Records from a collection
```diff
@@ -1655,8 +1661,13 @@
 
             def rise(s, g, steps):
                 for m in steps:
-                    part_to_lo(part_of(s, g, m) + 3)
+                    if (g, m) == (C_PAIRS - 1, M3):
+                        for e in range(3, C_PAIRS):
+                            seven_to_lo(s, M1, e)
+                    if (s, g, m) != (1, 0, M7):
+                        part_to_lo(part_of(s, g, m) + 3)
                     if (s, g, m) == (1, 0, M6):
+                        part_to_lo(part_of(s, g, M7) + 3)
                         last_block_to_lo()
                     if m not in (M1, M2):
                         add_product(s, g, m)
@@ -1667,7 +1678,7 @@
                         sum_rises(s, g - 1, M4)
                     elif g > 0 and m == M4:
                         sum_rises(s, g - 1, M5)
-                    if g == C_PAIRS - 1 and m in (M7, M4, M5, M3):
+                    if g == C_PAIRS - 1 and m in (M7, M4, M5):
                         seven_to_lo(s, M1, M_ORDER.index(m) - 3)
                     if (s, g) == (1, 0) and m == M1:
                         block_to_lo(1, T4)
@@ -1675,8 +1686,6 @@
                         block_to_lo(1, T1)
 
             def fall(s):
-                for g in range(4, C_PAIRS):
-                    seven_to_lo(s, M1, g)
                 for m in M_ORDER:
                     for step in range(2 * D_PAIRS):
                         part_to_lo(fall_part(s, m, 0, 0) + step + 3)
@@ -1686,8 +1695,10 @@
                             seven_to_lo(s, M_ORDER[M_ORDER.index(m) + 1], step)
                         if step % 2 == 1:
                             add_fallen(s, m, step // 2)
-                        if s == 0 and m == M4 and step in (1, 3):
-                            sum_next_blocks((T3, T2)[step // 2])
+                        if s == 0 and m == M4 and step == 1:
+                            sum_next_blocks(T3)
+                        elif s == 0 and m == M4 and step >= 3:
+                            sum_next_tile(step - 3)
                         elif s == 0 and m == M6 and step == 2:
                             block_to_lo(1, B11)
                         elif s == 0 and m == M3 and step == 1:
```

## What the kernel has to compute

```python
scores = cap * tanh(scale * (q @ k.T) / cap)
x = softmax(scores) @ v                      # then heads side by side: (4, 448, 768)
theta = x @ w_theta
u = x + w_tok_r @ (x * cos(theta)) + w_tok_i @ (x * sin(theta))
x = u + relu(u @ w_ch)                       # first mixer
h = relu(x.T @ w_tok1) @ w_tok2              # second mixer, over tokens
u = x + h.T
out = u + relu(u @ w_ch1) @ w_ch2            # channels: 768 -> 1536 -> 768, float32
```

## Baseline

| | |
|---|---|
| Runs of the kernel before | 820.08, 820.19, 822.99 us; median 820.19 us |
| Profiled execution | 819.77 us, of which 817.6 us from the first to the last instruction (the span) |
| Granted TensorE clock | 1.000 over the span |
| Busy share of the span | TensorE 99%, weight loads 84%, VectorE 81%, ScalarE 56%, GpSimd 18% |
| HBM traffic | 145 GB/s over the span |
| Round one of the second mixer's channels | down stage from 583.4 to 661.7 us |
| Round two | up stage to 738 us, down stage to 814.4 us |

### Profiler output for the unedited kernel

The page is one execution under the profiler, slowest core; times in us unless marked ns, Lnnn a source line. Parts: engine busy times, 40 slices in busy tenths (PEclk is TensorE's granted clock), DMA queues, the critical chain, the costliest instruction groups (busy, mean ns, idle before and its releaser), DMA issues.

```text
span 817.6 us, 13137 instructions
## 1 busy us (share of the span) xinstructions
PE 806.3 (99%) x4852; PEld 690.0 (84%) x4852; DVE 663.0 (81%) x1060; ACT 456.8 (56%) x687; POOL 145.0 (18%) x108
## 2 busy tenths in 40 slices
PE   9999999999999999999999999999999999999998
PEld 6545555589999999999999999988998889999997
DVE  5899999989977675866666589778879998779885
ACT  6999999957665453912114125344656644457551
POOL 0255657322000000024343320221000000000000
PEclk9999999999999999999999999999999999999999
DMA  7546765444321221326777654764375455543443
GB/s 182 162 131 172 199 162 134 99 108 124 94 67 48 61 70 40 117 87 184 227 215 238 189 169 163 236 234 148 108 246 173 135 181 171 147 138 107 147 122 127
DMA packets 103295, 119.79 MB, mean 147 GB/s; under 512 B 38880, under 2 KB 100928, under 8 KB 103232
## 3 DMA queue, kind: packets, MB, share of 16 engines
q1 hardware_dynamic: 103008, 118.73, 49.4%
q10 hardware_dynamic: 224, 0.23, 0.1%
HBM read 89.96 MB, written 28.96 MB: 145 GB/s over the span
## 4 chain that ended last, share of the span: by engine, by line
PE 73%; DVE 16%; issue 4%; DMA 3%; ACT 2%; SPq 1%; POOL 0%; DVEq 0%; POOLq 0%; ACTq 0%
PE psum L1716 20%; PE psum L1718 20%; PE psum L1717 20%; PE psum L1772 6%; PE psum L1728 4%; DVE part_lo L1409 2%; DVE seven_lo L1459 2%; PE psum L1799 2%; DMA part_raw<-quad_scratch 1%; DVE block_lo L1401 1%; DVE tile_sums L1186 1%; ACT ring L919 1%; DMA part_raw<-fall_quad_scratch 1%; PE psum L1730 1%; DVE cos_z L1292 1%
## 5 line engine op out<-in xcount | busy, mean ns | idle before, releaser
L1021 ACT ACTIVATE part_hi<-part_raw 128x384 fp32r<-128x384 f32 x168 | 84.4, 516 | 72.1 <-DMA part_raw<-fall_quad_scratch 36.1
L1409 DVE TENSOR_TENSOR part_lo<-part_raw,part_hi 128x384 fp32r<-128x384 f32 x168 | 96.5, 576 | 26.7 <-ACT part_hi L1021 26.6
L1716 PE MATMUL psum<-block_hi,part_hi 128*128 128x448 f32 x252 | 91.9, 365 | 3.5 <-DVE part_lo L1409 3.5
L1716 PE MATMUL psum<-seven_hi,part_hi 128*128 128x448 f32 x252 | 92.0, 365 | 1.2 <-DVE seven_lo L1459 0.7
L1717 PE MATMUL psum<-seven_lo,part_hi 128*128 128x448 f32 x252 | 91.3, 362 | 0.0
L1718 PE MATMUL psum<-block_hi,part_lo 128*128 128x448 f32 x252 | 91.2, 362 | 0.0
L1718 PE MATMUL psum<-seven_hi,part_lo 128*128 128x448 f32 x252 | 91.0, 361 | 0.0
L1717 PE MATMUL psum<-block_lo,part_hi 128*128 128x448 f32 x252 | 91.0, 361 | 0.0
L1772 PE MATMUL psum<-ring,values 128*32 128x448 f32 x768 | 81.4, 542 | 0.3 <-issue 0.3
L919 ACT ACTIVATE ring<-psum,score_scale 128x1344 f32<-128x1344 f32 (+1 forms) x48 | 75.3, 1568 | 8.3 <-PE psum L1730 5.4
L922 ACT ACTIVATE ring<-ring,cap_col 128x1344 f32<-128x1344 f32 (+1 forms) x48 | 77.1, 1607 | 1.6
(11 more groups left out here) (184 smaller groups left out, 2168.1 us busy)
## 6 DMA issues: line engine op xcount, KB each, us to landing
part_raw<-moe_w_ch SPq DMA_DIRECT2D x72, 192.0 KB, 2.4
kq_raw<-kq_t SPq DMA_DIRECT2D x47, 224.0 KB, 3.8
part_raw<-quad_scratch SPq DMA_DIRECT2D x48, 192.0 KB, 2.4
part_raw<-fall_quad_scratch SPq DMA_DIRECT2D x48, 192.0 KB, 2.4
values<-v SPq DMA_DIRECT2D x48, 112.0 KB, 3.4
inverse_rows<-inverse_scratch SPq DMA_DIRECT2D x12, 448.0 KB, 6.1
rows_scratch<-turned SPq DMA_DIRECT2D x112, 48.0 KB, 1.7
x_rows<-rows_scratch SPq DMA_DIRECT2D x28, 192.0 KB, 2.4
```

## YOUR INSTRUCTIONS
Each line of the records that holds the word "tenths" should be copied out.

## FINAL ANSWER
The page is one execution under the profiler, slowest core; times in us unless marked ns, Lnnn a source line. Parts: engine busy times, 40 slices in busy tenths (PEclk is TensorE's granted clock), DMA queues, the critical chain, the costliest instruction groups (busy, mean ns, idle before and its releaser), DMA issues.
## 2 busy tenths in 40 slices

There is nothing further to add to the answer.